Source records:
* * * *

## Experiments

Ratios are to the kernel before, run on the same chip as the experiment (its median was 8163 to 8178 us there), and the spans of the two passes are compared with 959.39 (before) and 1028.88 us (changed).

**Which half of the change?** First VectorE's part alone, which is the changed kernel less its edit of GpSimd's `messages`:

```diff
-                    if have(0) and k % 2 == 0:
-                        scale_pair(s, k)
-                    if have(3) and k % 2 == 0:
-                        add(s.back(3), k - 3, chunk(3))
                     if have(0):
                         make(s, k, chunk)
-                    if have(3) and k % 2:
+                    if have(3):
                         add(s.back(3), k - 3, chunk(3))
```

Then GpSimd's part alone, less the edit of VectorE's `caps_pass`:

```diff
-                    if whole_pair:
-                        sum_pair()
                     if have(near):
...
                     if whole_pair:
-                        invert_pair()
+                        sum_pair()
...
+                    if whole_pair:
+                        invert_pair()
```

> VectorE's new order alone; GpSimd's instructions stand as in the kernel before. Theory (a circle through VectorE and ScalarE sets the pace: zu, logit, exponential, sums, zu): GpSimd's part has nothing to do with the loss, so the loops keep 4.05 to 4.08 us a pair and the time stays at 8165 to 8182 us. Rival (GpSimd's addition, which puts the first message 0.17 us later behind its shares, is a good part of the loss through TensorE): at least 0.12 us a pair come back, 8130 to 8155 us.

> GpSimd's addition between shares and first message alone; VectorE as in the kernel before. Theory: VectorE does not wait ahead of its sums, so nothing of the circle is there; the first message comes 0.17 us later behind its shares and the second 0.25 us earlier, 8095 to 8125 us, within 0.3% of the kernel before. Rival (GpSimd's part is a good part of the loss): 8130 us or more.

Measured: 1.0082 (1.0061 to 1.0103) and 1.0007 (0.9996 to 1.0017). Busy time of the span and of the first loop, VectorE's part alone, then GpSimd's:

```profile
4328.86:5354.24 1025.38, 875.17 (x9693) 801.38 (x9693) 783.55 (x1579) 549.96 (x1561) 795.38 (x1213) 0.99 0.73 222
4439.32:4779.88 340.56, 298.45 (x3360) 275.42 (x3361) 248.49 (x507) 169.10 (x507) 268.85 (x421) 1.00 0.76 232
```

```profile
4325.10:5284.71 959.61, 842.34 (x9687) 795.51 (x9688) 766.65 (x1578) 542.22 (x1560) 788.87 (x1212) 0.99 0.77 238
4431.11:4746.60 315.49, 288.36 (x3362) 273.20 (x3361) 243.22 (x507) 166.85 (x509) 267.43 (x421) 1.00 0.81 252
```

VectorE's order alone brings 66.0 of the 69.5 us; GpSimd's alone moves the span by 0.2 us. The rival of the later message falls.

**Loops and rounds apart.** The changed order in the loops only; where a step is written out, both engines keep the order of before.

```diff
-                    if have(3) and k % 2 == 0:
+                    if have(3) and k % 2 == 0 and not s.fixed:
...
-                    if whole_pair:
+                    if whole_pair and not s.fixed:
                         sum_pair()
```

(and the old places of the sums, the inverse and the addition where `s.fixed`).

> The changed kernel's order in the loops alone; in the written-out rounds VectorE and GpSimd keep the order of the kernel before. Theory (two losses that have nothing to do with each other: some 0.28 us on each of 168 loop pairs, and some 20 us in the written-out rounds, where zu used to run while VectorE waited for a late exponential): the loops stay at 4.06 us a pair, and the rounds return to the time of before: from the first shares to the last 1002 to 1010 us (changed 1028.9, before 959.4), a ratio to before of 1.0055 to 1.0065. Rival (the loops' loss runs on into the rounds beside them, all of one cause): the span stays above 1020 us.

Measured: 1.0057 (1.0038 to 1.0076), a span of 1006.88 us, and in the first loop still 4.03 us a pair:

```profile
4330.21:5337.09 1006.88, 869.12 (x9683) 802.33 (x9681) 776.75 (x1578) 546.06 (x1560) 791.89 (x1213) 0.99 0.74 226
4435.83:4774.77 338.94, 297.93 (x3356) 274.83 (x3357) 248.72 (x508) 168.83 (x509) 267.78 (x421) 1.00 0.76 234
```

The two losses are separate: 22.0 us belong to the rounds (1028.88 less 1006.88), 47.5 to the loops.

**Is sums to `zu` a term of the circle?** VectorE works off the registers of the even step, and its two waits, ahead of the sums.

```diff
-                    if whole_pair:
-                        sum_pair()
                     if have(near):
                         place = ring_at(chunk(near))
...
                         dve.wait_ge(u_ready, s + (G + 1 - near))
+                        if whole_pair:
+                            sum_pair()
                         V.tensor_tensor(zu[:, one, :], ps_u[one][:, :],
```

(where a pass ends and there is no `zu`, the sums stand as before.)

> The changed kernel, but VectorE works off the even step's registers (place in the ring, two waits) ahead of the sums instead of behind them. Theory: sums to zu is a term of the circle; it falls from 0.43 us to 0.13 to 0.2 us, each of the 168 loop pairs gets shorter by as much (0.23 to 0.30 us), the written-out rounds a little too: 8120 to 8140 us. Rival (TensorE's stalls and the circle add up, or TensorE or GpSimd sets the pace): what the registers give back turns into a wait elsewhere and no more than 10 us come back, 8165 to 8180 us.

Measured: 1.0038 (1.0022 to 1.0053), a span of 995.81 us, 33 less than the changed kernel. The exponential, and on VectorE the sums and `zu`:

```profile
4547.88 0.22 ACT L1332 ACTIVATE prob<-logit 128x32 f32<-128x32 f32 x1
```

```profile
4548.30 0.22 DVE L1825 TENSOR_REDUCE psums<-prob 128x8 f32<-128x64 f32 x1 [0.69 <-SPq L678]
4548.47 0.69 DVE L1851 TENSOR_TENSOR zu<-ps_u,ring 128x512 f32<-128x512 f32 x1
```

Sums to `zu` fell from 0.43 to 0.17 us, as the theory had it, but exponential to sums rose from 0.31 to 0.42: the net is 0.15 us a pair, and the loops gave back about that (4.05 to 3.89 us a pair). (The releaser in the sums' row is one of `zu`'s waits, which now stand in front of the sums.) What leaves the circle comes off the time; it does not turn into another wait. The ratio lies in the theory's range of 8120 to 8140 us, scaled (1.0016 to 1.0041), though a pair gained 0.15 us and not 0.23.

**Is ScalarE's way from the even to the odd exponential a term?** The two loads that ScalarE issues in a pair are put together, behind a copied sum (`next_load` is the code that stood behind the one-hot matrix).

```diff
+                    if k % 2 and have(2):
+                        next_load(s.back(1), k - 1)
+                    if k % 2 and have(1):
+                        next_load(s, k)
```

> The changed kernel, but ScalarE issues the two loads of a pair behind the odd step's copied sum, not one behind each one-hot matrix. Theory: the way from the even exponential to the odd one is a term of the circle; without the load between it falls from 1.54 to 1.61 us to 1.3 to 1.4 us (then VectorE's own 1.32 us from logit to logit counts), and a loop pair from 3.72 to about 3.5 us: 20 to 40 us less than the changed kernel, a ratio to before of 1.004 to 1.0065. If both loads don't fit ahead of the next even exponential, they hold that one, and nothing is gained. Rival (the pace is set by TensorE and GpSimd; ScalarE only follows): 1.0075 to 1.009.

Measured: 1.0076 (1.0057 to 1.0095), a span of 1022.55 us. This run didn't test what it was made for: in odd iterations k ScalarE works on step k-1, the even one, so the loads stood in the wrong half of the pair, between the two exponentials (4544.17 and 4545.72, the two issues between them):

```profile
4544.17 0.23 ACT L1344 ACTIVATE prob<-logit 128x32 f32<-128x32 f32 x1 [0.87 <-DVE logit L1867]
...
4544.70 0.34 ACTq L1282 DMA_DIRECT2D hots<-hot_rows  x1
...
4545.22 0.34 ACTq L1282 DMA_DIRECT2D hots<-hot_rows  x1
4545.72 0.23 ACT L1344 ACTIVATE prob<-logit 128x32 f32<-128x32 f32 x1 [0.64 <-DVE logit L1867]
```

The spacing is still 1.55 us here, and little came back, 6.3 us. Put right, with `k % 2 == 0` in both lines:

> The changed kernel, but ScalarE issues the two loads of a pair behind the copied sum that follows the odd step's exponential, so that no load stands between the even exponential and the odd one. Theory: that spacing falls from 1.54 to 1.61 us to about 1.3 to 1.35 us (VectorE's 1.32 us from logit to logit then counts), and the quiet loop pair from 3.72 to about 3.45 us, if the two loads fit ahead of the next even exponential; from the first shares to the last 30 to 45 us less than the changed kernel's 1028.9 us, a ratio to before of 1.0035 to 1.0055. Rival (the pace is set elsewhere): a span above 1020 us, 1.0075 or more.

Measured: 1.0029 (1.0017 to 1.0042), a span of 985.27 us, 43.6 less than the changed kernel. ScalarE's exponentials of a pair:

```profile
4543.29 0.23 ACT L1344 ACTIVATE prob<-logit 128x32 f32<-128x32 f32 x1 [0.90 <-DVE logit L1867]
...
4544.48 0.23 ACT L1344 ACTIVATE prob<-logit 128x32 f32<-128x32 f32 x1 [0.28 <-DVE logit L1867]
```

* * * *

[Exercise brief]:
Find how many lines contain "good" in the data. Write that number and nothing else.

[Written answer]:
2